Undoing the Future: Troubling Time/s, and Ecologies of Nothingness: Re-turning, Re-membering, and Facing the Incalculable
The indeterminacy of time-being at the core of quantum theory troubles the scalar distinction between the world of subatomic particles and that of social phenomena such as colonialism, capitalism, militarism, racism, nationalism and environmental destruction – all of which are entangled with nuclear and particle physics research. Quantum physics is a material-discursive practice with direct ties to the military-industrial complex, and while it gave birth to the atomic age, quantum physics disrupts classical Newtonian physics (which has its own troubled legacy in the service of war, colonialism, capitalist expansion, and empire building), including its foundational notions of space, time, and matter. In the annual Roslyn Silver ’27 Science Lecture, Karen Barad takes up quantum physics’ immanent deconstructive dynamics, consider ways in which quantum physics troubles modernist conceptions of time, and ask whether quantum temporalities might offer radical political imaginaries for cohabiting this planet more justly by undoing the future.

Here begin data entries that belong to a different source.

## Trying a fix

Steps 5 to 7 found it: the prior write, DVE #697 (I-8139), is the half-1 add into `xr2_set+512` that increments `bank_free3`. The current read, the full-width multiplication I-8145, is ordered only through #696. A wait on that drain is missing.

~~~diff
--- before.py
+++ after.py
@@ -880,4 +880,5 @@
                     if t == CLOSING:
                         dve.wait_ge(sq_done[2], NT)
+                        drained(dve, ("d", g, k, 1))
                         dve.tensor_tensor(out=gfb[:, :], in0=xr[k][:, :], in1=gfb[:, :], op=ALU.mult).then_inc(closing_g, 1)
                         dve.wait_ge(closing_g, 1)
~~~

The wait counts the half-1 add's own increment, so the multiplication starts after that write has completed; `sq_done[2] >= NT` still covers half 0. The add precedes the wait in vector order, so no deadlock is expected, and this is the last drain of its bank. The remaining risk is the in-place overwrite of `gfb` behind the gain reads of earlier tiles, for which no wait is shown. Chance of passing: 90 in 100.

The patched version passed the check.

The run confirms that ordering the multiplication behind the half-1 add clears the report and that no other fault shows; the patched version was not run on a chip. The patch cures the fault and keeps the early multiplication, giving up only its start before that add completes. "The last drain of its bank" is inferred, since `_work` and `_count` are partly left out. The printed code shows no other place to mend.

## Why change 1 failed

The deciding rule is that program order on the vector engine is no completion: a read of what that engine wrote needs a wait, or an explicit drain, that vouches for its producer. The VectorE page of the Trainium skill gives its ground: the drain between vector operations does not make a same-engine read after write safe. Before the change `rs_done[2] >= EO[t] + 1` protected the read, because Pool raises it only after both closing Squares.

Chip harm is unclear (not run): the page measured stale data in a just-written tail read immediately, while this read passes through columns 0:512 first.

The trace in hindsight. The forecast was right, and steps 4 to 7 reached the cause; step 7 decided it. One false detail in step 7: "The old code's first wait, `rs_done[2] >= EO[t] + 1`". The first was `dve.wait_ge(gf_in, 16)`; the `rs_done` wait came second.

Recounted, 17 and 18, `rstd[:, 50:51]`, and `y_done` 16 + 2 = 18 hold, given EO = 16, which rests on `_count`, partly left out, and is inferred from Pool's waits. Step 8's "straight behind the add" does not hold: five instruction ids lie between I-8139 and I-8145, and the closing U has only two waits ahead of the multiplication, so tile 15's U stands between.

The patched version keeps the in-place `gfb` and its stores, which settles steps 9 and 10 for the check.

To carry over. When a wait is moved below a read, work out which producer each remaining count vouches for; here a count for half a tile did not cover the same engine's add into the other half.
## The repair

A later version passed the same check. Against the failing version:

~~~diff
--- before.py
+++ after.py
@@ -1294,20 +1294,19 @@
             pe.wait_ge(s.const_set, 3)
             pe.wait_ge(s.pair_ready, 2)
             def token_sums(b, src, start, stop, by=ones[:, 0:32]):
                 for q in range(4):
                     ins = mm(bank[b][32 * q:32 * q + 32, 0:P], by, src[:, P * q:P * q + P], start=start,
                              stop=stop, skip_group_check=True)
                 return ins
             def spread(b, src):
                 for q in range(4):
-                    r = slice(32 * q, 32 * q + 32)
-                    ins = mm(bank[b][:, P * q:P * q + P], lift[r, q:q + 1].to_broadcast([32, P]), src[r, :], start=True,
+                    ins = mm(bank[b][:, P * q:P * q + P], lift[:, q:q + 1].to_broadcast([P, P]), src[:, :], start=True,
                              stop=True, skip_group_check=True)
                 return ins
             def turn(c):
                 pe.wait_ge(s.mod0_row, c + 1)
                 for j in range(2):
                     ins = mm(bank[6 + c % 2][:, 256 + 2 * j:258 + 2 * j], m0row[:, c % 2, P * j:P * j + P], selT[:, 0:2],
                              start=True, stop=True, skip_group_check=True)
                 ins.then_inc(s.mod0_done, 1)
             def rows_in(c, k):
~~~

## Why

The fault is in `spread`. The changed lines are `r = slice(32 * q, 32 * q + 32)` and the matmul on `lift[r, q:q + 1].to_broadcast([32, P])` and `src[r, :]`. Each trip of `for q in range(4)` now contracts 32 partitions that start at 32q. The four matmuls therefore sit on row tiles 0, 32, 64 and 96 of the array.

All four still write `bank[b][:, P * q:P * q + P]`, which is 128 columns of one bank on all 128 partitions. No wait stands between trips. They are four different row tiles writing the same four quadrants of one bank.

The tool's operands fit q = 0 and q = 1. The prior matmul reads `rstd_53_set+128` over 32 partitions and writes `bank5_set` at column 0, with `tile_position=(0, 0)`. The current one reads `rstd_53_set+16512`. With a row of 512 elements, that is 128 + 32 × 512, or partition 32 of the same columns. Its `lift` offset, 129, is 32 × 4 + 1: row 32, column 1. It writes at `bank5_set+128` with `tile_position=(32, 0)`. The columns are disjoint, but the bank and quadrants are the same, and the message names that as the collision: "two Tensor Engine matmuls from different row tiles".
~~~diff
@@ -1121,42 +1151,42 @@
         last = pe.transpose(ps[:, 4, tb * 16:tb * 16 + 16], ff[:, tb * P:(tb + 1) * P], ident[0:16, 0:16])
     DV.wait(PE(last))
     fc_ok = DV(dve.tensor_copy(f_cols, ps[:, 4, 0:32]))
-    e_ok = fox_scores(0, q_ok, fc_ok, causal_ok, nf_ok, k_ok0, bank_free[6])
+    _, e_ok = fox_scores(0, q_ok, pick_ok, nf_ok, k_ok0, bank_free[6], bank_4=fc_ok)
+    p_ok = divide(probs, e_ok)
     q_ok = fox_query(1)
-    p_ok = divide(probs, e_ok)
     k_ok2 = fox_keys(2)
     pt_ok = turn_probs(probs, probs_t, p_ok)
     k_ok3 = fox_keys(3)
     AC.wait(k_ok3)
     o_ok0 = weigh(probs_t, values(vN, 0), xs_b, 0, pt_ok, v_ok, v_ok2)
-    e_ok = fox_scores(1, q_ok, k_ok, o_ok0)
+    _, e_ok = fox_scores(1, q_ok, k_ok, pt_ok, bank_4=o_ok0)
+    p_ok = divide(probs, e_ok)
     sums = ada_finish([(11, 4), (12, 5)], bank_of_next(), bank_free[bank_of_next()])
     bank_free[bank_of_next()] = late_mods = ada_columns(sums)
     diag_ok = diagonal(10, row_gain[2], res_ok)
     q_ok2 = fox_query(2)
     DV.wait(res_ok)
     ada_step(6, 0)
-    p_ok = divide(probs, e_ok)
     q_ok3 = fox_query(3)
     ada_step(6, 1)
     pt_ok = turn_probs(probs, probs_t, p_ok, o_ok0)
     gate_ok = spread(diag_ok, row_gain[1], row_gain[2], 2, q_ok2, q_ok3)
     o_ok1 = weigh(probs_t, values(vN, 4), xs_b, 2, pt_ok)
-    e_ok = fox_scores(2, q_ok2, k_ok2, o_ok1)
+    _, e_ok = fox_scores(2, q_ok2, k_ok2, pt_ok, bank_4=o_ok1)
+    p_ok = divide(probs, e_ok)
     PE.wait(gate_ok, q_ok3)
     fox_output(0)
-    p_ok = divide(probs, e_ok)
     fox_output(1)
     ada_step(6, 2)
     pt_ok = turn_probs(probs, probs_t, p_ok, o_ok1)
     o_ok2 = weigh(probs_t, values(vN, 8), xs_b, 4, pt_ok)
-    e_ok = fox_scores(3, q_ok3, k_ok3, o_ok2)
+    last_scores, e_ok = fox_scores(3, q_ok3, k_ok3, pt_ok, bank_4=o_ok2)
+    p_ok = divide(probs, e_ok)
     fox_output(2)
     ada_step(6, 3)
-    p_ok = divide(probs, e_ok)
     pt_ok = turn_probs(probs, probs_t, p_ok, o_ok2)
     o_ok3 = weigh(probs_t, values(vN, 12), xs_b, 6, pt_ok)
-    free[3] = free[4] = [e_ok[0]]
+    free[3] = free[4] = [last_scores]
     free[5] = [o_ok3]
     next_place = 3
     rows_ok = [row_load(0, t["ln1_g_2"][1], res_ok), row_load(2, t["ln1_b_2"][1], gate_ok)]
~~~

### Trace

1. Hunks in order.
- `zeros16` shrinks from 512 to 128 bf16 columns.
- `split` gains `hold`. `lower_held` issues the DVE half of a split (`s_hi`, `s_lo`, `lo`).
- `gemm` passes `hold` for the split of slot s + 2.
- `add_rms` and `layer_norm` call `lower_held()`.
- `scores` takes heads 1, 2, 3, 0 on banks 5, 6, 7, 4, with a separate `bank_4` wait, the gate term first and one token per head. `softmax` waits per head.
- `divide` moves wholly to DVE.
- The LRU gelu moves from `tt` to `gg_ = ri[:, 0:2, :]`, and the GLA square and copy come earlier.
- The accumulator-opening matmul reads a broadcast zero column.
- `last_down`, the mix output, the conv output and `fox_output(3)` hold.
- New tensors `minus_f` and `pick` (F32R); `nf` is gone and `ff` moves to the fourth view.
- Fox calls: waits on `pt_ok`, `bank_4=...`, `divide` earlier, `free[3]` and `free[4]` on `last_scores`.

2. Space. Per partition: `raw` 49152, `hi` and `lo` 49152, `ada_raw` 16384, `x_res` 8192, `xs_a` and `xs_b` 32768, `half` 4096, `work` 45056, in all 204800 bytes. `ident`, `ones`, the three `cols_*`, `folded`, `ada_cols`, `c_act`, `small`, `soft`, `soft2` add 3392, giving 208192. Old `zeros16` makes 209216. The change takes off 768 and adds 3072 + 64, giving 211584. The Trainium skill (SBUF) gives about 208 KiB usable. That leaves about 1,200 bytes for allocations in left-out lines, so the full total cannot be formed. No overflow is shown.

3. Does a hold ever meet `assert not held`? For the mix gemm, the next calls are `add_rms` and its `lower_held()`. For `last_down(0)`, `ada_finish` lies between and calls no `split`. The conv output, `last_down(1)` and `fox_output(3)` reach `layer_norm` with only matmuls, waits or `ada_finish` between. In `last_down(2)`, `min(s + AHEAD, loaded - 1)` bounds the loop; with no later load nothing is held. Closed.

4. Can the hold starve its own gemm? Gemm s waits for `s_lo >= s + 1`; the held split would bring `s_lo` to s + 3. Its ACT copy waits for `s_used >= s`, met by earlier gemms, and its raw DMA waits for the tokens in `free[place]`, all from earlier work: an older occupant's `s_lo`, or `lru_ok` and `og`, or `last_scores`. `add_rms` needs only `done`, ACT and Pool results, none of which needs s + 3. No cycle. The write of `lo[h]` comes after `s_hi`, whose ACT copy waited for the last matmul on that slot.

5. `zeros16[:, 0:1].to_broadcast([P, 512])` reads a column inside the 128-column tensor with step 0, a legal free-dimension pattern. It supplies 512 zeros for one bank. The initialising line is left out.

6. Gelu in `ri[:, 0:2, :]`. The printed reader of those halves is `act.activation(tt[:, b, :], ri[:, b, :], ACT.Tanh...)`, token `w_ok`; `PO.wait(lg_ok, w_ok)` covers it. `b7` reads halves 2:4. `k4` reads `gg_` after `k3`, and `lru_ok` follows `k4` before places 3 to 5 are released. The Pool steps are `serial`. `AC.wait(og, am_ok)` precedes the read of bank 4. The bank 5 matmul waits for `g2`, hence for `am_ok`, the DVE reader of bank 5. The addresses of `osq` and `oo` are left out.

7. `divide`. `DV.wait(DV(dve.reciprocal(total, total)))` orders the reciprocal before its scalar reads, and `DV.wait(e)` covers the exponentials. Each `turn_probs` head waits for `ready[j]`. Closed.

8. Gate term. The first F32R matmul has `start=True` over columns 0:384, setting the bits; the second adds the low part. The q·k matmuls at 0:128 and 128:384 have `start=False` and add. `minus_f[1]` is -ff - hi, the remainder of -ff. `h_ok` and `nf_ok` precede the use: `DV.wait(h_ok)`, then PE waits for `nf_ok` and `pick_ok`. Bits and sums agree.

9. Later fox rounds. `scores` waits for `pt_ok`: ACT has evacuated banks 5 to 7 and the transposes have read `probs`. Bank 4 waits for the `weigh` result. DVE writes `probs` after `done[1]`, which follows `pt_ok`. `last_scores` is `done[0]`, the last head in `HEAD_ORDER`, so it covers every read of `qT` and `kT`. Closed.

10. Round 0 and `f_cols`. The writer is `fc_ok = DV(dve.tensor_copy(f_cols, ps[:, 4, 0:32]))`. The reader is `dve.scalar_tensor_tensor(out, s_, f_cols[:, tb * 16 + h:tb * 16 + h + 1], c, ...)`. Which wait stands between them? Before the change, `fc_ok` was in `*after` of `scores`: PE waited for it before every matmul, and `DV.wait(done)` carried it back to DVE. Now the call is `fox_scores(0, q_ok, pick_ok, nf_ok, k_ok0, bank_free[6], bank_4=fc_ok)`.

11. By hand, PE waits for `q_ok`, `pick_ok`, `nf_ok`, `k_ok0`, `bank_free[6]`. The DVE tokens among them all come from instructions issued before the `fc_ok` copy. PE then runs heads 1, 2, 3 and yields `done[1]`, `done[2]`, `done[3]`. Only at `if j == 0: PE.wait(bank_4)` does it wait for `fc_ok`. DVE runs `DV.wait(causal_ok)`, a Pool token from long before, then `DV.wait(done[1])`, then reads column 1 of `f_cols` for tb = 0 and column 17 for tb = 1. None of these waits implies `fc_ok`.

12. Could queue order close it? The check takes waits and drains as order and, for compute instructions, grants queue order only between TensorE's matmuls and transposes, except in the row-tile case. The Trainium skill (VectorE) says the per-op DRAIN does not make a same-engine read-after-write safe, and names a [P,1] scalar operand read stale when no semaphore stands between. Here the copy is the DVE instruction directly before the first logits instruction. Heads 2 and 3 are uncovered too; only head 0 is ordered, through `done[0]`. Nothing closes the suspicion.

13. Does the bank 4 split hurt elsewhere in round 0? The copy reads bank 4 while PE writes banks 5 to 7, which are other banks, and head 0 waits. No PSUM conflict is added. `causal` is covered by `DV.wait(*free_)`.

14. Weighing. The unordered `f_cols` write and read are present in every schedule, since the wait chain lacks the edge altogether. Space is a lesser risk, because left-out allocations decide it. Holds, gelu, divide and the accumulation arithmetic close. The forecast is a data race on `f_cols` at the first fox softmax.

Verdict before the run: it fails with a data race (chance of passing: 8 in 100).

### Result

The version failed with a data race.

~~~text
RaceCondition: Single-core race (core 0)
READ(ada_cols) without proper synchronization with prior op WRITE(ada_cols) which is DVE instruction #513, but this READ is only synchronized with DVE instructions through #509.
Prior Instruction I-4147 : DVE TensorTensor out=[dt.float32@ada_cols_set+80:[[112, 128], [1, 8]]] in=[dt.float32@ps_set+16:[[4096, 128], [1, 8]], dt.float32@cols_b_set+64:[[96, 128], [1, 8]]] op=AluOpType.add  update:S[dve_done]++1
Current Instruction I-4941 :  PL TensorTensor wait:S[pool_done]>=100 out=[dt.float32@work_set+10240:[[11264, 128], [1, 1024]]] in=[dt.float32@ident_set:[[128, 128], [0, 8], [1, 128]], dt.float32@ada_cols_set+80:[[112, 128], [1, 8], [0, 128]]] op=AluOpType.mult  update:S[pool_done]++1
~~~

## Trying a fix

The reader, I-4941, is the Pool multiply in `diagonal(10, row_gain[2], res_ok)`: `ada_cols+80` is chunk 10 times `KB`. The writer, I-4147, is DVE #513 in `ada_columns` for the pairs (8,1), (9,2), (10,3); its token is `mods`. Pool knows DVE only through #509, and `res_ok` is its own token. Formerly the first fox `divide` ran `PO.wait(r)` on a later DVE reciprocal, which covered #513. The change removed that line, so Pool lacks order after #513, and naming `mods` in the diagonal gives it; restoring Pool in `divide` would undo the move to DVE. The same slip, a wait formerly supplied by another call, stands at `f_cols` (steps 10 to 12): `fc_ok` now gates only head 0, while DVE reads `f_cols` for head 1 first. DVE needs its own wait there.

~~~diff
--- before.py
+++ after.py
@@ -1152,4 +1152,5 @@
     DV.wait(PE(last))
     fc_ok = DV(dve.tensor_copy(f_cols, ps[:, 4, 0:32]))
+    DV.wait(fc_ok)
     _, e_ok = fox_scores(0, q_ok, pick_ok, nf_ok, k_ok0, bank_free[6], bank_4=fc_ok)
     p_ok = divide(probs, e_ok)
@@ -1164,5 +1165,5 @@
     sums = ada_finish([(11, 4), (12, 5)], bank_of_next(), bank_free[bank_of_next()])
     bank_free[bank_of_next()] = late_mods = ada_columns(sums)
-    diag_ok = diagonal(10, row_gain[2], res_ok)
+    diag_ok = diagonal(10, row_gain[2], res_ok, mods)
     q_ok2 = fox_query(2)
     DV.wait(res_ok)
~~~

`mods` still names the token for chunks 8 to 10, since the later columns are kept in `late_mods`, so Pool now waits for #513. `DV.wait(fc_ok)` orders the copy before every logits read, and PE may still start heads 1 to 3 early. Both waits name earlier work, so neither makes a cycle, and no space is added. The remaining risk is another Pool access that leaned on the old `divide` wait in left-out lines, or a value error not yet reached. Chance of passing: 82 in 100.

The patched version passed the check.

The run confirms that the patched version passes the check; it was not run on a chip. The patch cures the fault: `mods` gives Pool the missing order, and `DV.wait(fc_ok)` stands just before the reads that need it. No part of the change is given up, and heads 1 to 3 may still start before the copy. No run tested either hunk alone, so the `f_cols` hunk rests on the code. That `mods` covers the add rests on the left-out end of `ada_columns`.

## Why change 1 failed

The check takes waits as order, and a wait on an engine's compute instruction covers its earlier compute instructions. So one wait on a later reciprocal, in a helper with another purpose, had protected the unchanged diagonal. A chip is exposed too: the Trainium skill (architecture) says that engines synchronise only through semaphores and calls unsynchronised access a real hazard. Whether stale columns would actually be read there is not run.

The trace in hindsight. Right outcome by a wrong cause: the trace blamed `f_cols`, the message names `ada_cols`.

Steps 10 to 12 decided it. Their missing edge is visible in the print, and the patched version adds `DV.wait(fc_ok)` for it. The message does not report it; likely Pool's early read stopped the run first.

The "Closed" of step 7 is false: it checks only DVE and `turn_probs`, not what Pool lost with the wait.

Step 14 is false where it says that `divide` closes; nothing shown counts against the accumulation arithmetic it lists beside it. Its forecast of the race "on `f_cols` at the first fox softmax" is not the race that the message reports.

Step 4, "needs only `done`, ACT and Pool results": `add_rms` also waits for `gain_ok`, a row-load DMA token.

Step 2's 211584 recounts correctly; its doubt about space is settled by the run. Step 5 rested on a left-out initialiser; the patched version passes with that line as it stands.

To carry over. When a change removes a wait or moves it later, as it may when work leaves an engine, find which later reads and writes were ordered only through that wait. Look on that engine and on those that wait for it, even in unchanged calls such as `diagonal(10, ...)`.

Karen Barad is Professor of Feminist Studies, Philosophy, and History of Consciousness at the University of California, Santa Cruz. There, she co-directs the Science & Justice Graduate Training Program, funded by the National Science Foundation, which “trains science and engineering students alongside social science and humanities students to identify and respond to moments where research requires attentiveness to questions of policy, ethics, and justice.” She has a doctorate in theoretical partical physics and is the author of author of Meeting the Universe Halfway: Quantum Physics and the Entanglement of Matter and Meaning.